With a tokenizer you can collect the substrings you want with any simple loop form, e.g.,

(defun split-string (str &optional (delim #\space)) (let ((tr (make-tokenizer str delim))) (do ((l nil (cons (next-token tr) l))) ((not (next-token-p tr)) (nreverse l)))))

There's one special consideration. When splitting strings,
programmers normally expect something like
`" ab cd ef"`

to return 3 strings if split
on spaces, namely `("ab" "cd" "ef")`

, i.e., only
the "real" tokens. But if
the delimiter is not a space, e.g., a comma or tab, then they
want to see any empty tokens,e.g., `",ab,cd,,ef"`

should yield `("" "ab" "cd" "" "ef")`

.

Define the function `(make-tokenizer string [delim])` to
create an instance of the class

`tokenizer`

with the given string and delimiter. The delimiter
should default to `#\SPACE`.

Here are some test cases, using the `split-string`

function defined above. Note particularly the intended behavior
in the boundary cases involving empty strings and different delimiters.

(define-test tokenizer (assert-equal '("now" "is" "the" "time") (split-string " now is the time ")) (assert-equal '("12" "132" "abc") (split-string "12,132,abc" #\,)) (assert-equal '("" "12" "132" "" "abc") (split-string ",12,132,,abc" #\,)) (assert-equal '("" "") (split-string "," #\,)) (assert-equal () (split-string " ")) (assert-equal '("") (split-string "" #\,)) (assert-equal '(" ") (split-string " " #\,)) )

## Lisp #11: MAP-RANGE, EVERY-RANGE, FIND-RANGE, REDUCE-RANGE

Lisp has many functions to operate on sequences, such as `mapcar`

and `some`

, but very few to operate on numeric ranges. So your
job is to define some.

Define the functions `map-range`

, `every-range`

, `find-range`

,
and `reduce-range`

to be simple versions of their list counterparts
The first three take a function and two numbers, *start*
and *end*, and apply the function to every integer from *start*, up or down to, but not including,
*end*. The iteration goes up or down,
depending on whether *end* is greater or lesser than *start*.

`reduce-range`

works similarly but takes an optional
fourth argument, the initial value to pass to the reduction.
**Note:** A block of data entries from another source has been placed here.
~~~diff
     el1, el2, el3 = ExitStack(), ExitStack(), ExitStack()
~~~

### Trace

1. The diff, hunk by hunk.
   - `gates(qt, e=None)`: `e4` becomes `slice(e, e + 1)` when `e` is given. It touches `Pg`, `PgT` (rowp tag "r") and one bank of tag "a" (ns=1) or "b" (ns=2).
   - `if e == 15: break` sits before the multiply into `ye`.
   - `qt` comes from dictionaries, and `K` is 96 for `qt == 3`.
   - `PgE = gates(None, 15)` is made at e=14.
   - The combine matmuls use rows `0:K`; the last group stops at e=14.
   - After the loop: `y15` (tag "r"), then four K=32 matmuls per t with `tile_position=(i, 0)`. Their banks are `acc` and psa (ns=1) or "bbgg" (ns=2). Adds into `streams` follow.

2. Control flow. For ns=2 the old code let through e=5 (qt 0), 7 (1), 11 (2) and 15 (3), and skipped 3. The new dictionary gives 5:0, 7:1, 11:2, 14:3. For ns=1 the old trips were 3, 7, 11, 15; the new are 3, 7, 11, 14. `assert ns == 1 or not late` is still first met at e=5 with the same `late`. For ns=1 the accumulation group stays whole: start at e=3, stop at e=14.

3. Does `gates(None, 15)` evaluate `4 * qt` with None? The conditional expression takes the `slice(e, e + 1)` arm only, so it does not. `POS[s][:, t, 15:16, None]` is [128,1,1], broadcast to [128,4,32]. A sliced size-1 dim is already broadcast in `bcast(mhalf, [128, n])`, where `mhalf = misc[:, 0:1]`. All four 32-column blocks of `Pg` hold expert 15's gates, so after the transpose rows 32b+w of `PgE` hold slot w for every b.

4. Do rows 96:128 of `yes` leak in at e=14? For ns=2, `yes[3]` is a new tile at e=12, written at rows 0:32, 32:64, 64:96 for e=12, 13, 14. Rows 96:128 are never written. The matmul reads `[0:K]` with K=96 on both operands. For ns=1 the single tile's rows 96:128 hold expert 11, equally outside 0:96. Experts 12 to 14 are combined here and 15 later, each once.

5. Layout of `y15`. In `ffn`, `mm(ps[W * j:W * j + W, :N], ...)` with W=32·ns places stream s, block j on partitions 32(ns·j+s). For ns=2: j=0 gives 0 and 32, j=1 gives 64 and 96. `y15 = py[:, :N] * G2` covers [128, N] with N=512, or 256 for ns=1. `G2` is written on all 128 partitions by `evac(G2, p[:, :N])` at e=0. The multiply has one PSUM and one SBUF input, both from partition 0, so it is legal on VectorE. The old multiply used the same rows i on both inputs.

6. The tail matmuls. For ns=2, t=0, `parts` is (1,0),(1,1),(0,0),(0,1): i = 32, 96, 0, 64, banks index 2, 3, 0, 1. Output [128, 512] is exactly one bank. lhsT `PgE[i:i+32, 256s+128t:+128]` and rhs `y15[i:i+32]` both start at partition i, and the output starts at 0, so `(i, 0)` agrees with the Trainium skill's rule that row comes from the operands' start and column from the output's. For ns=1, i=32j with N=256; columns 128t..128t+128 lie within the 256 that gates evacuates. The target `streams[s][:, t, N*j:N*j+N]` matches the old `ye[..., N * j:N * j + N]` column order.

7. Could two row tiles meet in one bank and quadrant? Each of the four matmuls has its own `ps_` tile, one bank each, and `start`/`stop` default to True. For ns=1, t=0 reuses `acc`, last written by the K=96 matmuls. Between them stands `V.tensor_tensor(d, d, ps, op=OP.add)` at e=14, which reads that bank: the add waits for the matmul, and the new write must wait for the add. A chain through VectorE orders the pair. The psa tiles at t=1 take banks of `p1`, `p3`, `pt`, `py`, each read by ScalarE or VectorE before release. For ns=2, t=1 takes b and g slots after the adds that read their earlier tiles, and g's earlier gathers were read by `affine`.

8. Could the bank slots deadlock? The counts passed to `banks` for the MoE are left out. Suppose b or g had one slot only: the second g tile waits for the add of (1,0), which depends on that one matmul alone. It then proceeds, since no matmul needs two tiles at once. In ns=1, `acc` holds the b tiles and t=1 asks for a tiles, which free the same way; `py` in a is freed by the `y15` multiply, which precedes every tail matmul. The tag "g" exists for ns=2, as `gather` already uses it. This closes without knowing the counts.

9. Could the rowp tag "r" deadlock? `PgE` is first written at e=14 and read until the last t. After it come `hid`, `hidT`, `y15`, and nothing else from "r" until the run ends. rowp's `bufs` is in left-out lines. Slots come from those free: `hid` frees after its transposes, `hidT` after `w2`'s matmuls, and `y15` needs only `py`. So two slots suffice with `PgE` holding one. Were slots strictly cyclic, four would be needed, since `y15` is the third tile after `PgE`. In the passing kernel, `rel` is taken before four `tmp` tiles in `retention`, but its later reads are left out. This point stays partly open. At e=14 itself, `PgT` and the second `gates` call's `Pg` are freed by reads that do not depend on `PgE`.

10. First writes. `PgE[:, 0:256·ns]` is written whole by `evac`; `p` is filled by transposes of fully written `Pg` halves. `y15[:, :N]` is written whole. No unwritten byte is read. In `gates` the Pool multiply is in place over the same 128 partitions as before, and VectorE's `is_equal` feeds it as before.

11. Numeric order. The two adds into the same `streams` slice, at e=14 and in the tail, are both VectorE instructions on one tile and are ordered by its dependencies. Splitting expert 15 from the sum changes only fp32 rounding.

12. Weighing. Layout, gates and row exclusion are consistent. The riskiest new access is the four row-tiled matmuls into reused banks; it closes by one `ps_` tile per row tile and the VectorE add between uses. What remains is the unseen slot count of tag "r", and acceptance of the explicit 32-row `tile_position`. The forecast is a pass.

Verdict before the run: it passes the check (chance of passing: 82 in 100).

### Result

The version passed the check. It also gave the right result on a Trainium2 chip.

> (map-range 'identity 1 10) (1 2 3 4 5 6 7 8 9) > (map-range 'identity 10 1) (10 9 8 7 6 5 4 3 2) > (map-range (lambda (n) (* n n)) 0 5) (0 1 4 9 16) > (map-range (lambda (n) (* n n)) 5 5) NIL > (find-range (lambda (n) (= (mod 35 n) 0)) 2 10) 5 > (find-range (lambda (n) (= (mod 35 n) 0)) 10 2) 7 > (every-range (lambda (n) (> (mod 37 n) 0)) 2 36) T > (every-range (lambda (n) (> (mod 35 n) 0)) 2 36) NIL > (every-range (lambda (n) nil) 5 5) T > (reduce-range (lambda (v x) (cons x v)) 1 5) (4 3 2 1) > (reduce-range '+ 1 5 0) 10

## Lisp #12: REDUCE-TREE

`REDUCE`

is a useful function for accumulating values
returned as a function is applied to every element of a list. Accumulating
can mean anything -- summing, building a list, picking a best value, etc.
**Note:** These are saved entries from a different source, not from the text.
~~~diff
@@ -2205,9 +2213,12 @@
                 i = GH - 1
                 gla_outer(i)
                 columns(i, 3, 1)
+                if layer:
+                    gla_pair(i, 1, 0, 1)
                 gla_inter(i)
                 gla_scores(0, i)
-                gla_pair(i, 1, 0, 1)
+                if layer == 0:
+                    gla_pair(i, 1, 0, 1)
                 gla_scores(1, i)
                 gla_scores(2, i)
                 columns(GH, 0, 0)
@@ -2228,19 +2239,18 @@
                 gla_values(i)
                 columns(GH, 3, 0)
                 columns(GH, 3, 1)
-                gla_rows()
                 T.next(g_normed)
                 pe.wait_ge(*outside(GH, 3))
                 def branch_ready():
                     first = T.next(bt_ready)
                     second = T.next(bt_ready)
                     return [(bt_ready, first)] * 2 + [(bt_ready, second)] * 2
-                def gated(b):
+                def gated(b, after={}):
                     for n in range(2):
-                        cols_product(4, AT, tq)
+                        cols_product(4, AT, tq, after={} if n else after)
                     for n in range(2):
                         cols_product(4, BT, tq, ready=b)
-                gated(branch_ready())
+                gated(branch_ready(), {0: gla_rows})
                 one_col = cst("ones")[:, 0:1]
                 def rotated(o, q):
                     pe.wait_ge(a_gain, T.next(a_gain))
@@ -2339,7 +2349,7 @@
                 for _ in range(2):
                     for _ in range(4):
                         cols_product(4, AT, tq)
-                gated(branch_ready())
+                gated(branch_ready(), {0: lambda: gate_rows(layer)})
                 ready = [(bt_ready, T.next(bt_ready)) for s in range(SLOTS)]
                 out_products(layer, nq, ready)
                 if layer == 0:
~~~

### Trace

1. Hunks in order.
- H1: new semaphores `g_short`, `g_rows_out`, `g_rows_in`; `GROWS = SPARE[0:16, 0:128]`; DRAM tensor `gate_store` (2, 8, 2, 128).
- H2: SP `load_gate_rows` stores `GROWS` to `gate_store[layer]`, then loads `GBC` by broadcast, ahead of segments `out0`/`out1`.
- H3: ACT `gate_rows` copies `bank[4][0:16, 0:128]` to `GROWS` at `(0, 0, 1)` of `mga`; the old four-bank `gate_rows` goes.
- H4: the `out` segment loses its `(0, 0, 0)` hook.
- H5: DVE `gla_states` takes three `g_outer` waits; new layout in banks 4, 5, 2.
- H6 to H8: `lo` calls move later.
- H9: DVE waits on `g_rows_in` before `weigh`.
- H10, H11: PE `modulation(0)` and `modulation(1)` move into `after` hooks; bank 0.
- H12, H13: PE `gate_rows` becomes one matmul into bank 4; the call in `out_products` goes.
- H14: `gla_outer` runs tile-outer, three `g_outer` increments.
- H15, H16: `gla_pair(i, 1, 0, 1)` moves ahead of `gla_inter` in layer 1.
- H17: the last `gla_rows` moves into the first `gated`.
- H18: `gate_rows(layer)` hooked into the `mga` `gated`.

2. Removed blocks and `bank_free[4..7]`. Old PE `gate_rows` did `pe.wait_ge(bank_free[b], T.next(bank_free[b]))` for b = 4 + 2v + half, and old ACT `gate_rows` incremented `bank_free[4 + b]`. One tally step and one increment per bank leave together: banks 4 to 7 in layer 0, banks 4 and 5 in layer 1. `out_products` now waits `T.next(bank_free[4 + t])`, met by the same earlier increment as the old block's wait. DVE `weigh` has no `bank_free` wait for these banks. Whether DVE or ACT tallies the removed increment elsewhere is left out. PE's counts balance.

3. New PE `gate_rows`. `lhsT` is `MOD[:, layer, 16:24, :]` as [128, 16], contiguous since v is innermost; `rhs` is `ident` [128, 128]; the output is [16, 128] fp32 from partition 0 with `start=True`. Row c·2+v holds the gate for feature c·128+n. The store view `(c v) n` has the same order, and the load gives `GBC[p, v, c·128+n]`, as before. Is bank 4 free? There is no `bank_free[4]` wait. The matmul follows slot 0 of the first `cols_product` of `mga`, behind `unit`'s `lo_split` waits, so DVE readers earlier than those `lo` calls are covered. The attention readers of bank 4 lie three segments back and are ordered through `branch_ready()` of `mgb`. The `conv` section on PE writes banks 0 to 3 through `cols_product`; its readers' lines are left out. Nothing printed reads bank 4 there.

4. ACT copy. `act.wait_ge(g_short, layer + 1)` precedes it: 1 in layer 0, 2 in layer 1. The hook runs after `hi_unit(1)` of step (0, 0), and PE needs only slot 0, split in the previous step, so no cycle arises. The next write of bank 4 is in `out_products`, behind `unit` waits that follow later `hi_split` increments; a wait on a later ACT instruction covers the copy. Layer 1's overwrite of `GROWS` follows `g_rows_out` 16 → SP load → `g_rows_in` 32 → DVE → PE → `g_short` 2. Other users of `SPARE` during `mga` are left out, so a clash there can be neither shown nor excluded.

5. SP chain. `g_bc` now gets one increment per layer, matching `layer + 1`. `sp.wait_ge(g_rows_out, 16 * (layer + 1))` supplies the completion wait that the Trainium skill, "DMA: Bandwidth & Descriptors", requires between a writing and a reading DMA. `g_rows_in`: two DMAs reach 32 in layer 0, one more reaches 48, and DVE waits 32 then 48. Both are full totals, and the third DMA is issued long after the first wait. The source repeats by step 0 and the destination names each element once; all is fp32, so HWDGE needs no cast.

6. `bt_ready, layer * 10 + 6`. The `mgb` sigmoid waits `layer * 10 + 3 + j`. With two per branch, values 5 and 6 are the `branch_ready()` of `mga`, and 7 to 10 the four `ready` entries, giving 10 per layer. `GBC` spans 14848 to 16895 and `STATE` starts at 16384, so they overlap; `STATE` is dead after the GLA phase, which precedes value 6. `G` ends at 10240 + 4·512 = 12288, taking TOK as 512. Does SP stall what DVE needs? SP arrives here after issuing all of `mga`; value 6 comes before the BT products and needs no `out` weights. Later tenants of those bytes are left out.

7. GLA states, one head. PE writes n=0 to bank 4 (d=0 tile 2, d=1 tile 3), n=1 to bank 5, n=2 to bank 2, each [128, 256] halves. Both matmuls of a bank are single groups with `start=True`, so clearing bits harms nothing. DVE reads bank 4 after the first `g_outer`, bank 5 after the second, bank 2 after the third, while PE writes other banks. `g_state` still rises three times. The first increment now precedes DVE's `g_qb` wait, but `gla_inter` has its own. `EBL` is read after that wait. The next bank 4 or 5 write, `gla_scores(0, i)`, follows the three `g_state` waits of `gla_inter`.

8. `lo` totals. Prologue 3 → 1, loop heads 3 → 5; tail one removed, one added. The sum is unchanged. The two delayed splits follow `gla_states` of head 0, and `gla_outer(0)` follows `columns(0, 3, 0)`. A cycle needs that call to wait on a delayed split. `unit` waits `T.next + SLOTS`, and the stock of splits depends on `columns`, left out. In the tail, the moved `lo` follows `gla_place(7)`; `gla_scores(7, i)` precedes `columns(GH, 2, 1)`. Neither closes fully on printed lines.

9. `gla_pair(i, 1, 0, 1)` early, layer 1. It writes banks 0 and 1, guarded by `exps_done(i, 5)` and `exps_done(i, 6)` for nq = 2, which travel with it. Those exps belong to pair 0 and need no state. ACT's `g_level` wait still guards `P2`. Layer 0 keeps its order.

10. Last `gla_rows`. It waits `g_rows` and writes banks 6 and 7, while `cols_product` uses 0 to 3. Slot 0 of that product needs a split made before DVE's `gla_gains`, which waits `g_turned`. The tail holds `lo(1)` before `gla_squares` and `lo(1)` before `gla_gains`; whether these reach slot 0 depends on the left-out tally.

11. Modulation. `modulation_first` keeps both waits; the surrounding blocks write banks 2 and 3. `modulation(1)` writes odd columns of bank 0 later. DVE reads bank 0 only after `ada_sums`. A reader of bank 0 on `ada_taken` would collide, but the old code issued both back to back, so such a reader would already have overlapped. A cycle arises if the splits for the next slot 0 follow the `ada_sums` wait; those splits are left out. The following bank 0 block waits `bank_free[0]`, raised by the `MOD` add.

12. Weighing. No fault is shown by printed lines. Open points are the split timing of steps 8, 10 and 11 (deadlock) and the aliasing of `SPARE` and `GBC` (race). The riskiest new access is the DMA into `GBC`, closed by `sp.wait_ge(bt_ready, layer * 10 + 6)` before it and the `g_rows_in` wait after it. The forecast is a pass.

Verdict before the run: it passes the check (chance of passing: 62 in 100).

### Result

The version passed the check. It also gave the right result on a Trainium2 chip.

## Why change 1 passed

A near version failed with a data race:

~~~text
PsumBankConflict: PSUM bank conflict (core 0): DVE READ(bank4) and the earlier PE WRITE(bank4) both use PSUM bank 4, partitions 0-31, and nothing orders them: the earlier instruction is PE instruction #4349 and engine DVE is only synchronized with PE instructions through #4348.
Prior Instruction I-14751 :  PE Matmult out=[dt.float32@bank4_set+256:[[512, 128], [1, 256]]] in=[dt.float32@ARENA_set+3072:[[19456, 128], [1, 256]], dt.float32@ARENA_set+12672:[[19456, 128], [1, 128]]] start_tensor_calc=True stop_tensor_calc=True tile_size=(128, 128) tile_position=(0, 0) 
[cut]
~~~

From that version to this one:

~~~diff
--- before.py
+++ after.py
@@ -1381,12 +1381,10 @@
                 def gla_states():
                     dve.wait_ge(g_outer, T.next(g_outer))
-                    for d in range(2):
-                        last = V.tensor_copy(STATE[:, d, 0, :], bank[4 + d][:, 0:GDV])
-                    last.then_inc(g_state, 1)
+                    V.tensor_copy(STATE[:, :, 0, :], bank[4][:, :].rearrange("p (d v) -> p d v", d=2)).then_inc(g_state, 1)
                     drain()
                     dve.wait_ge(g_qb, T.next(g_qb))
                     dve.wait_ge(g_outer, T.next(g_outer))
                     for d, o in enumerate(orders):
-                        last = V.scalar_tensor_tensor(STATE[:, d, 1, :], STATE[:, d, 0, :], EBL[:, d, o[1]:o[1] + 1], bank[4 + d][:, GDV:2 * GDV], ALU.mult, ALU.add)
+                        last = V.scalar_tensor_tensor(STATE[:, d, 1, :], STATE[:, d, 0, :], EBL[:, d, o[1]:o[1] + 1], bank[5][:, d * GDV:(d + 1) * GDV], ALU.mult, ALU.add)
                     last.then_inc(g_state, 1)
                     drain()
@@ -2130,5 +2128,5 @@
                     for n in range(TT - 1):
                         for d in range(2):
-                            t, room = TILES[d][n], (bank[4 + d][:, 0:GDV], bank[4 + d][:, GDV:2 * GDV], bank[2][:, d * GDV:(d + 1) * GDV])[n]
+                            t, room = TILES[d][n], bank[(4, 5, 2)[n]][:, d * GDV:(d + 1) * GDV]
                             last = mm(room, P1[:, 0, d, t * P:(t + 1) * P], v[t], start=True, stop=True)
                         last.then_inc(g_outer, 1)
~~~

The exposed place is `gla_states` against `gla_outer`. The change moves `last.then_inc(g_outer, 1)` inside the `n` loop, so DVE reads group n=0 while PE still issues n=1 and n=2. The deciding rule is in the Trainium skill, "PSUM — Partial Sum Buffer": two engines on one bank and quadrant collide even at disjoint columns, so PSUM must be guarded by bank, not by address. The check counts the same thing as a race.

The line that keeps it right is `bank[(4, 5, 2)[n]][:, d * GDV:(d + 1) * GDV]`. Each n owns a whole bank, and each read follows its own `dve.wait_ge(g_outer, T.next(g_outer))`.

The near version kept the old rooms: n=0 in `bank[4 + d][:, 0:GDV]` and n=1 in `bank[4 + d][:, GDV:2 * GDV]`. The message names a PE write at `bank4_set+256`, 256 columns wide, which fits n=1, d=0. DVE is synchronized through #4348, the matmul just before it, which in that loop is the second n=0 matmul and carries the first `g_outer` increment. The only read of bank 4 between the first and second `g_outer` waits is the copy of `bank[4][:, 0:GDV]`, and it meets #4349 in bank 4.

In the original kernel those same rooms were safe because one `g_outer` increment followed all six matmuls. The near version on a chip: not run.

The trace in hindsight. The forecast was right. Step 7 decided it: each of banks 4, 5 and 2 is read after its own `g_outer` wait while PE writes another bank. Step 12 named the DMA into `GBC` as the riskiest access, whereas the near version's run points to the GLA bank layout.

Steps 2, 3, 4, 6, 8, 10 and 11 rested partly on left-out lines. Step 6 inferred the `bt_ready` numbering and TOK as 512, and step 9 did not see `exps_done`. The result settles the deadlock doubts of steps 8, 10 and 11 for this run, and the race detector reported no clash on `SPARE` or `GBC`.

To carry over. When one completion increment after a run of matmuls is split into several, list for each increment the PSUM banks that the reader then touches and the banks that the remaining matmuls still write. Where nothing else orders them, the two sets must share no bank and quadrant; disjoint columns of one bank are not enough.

Sometimes you want to do that for every atomic element of a tree, where a tree is an atom, or a list of trees (note the recursiveness of this definition.

Define `(reduce-tree `

to apply *function tree initial-value*)*function* to every atom element of *tree*, as defined above.
*function* takes two arguments: the current value so far, and the next
atom in *tree*, going left to right. The current value is *initial-value*
for the first atom in the tree. *initial-value* is optional and defaults to
`NIL`

. See the tests
for what happens with `nil`

and non-null
atomic trees.

> (reduce-tree '+ '((1 (2 3) (((4)))) 6) 0) 16 > (reduce-tree (lambda (x y) (cons y x)) '(a (b (c d) e) f)) (F E D C B A)

Don't worry about defining keyword parameters such as `:from-end`

.

## Lisp #13: TEST-EXP

Generalize the `test-exp`

macro in
the macro reading
to take any number of expressions. Each should be evaluated
and printed in order, using the "=>" format, with semicolons
separating pairs. The return value doesn't matter.

< (let ((x 1) (y 2)) (test-exp (+ x y) x y)) (+ X Y) => 3;X => 1;Y => 2

This is a simple macro exercise but also an exercise in
how to use `FORMAT`

. Use only one `FORMAT`

call. Note that there is no semicolon at the end.